Nick: I believe it's because it's a very new concept for a lot of authors, so like we talked about earlier … my voice is going to get progressively deeper and deeper now because I've got a bit of a cold. But as we were talking about earlier, up until sort of five years ago, you couldn't really self-publish with any degree of success. Some people made it a go that the most people stayed away from it, and then Kindle came along and it opened up all these opportunities. The opportunities are generally for authors who have been doing it the traditional way for so long, have no marketing background.
A lot of people are not comfortable with the technology as well, and the idea of building an email list and directly communicating with customers and readers is very alien because it's never really existed in the publishing world before. It's been around for years in other sectors of the internet space, and it's a very proven method of generating good visibility and good sales, and building relationships with your customers, but for authors, it's all still very new. We're still getting used to the idea that our book can be bought by a stranger.
This is overly new to a lot of people, and then to have to think about all these other layers of things you have to think about is very overwhelming. But the basic breakdown is if you're relying on third parties, other people, to do your marketing and selling for you, you don't control that. Chances are, if you're making a big success with other people doing the selling for you, like Amazon is selling your books and Facebook is doing well for you, chances are it's probably because you did something right, and it's working right now. But that could change any second. Amazon can have, and will change the rules.
And they brought in Kindle Unlimited last year. I can't even remember when it was now, but we have some very, very big name authors reporting 75% drops in sales because of how much reliance they had on the income from Amazon. That's very dangerous. People who built a business on Facebook. In the last few months, Facebook have really clamped down on how much visibility they will give you without you paying. So people who were seeing like 40%, 50% engagement on their posts are now getting like 3, 4, 5% engagement. That's like 95% of that business just gone because they don't control the communication. They don't control that line of communication whereas if you can build an email list, you own that lead. You own that prospect.
That relationship with the reader is yours to control.
Nobody can take it away from you, and if you do it right, you can do a much better job than all these third party companies could do for you anyway. If you rely on Amazon to push your book for you and they are doing it, that's fantastic. But if they're not doing it for you or they stop, what are going to do? If you got that email list built up, all you need to do is send an email. If you need reviews, if you need sales, if you need basic readers, whatever it is, just send an email and you can make it happen. That's the power of having that audience built up and ready and waiting for you. It's very powerful.

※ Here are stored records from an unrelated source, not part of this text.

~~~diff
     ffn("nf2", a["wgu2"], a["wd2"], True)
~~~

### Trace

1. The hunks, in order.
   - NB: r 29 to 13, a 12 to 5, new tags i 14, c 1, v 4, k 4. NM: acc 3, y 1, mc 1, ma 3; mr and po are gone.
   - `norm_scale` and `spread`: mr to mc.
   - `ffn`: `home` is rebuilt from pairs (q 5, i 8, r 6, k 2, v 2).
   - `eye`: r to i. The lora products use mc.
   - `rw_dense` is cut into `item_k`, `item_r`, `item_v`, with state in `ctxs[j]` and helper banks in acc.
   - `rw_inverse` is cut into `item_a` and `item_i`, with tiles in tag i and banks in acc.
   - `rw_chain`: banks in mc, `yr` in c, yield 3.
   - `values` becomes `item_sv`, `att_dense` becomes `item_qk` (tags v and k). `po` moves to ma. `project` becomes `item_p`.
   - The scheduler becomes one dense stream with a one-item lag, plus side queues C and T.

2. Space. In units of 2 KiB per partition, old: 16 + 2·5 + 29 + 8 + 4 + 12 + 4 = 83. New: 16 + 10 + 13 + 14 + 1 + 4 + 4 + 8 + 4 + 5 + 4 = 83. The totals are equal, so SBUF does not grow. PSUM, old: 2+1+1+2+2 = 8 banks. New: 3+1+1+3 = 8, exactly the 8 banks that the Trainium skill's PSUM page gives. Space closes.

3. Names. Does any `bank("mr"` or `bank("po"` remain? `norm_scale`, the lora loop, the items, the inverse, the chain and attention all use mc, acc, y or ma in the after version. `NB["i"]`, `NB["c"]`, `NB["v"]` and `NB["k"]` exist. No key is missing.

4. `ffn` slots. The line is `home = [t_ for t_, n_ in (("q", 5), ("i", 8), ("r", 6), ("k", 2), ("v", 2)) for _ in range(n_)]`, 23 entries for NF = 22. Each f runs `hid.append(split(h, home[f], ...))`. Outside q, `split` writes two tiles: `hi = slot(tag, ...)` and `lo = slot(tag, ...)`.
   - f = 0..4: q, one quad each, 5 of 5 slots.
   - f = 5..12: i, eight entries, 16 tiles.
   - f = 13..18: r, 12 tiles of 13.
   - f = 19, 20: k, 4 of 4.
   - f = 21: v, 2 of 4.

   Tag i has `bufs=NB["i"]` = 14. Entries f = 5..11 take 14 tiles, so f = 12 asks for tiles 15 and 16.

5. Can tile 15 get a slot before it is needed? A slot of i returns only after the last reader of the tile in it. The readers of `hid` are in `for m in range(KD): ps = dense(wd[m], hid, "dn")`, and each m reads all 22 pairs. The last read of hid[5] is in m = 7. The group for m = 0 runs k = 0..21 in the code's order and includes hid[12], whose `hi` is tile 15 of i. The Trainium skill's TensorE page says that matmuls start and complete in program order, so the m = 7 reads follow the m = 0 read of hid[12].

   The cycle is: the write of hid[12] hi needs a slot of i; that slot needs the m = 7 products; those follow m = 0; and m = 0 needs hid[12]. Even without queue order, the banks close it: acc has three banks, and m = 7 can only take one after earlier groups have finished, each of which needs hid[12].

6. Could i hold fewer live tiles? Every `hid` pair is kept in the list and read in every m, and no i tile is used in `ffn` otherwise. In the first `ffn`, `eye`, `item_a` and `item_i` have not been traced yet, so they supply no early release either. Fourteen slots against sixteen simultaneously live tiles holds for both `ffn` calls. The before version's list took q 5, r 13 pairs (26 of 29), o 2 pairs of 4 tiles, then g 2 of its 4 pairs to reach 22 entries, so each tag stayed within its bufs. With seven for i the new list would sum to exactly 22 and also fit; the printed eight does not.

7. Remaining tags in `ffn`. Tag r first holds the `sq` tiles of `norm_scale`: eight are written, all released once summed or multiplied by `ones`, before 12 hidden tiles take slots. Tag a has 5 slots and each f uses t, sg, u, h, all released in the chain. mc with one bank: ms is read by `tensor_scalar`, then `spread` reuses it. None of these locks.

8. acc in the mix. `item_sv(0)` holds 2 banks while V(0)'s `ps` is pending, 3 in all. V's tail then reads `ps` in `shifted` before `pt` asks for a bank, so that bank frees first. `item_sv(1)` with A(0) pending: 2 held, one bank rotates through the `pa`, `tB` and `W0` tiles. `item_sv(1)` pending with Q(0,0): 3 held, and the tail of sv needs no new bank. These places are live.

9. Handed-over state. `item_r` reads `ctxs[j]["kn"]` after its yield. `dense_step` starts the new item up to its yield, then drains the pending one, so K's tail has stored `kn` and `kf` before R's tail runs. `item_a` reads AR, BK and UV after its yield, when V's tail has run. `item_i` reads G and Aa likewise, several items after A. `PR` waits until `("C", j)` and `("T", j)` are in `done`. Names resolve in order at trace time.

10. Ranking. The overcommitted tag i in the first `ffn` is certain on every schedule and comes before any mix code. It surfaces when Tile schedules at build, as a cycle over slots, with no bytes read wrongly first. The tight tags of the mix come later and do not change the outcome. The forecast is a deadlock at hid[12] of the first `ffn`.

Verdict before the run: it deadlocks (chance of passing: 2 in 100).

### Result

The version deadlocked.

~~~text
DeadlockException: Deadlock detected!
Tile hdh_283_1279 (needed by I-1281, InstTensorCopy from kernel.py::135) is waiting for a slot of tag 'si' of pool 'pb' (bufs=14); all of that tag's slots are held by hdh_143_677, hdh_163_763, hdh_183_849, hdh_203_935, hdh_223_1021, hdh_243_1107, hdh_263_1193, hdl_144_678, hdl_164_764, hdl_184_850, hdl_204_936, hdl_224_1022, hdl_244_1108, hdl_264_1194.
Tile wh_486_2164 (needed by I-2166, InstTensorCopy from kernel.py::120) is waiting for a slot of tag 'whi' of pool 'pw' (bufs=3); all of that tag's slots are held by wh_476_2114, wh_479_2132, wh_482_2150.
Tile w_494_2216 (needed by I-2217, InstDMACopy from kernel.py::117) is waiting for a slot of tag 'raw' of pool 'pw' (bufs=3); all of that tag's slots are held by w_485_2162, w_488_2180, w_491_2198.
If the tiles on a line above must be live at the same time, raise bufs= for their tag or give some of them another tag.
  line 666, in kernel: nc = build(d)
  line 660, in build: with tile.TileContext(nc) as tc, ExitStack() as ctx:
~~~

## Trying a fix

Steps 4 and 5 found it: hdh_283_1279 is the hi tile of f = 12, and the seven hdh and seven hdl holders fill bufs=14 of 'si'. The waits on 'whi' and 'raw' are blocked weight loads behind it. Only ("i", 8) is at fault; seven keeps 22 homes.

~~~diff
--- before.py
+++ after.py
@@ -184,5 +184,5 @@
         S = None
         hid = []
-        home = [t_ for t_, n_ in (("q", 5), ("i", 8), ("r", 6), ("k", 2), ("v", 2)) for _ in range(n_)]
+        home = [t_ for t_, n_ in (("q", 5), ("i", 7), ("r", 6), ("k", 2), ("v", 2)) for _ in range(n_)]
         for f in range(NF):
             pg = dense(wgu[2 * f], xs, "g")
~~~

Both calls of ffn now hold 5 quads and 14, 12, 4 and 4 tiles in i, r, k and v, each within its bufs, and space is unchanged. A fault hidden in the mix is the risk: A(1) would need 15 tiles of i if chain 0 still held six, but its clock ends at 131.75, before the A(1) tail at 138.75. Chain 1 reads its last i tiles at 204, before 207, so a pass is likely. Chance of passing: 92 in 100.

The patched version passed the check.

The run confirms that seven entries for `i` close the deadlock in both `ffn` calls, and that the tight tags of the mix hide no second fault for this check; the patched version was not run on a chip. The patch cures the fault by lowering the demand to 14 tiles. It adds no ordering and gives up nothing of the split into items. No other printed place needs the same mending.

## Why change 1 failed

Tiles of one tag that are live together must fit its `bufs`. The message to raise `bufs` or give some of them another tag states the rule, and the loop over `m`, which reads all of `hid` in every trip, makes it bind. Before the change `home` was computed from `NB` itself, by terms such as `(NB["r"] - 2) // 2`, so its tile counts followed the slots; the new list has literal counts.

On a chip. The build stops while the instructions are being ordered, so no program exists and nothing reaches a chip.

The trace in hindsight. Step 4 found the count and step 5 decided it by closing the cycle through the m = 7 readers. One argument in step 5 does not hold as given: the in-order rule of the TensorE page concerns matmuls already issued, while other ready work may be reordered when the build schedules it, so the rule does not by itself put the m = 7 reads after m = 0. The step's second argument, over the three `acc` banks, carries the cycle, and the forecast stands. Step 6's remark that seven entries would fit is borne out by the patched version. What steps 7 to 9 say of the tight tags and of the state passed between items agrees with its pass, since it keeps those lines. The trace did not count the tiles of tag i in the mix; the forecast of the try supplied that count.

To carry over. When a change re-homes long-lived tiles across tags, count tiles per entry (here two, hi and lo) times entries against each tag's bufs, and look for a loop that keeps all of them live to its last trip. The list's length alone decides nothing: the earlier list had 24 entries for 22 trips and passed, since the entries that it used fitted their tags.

Joanna: And really nice as well. Like for my fiction side, and we'll come back to how you've helped me optimize, but my fiction side … I think there is probably some more resistance. Nonfiction authors I think have been doing email lists for a while. It's more new in the fiction space, but there is this concern, and occasionally you get these emails where people just haven't got your book and you feel like a big failure because they're asking you stuff which you're just like, “Have you read page 49?”
Nick: The typo.
Joanna: Yeah. “Did you not realize that they were the killer.” But then you get really nice emails where people have clearly really engaged with your worlds, and they pick up little extras. Like I have a bit of a hat tip to Torchwood and Dr. Who in some of my books, which only some people pick up, because not everyone is a Torchwood or Dr. Who fan.
Nick: Everyone should be.
Joanna: Everyone should be, certainly, but I have that in there, and it thrills me when I get an email where people pick up that aspect and if you like it it's an inside joke. I think once you start having an email list and people realize that they can email you, it becomes actually more of a conversation. It's lovely.
Nick: Absolutely. I think the vast majority of people on your email list, if you're doing it properly, are going to be your fans. They are the ones who are going to like what you're putting out into the world and will appreciate the fact that you've got products for them to buy, because in most cases people have this reticence of selling because they have an experience of someone trying to sell them something they don't want. If you're walking down the street and someone comes up and tries to get you to sign up for something or pay for something or door to door salesmen coming around or cold calling, they are trying to sell you something you don't want. And that's a negative experience, but the way we're doing it or the way that I'm teaching people to build that community is to only get in contact with the people that we know want what we've got to sell. So, you don't have to really sell anything in the traditional sense. You just got to make sure that you're heading the hitting the right buttons and you're making something available for someone, and they will actually thank you for it. The amount of emails I get from people saying basically, “Thank you for letting me give you money, Nick, because I love your products,” and that's a fantastic feeling.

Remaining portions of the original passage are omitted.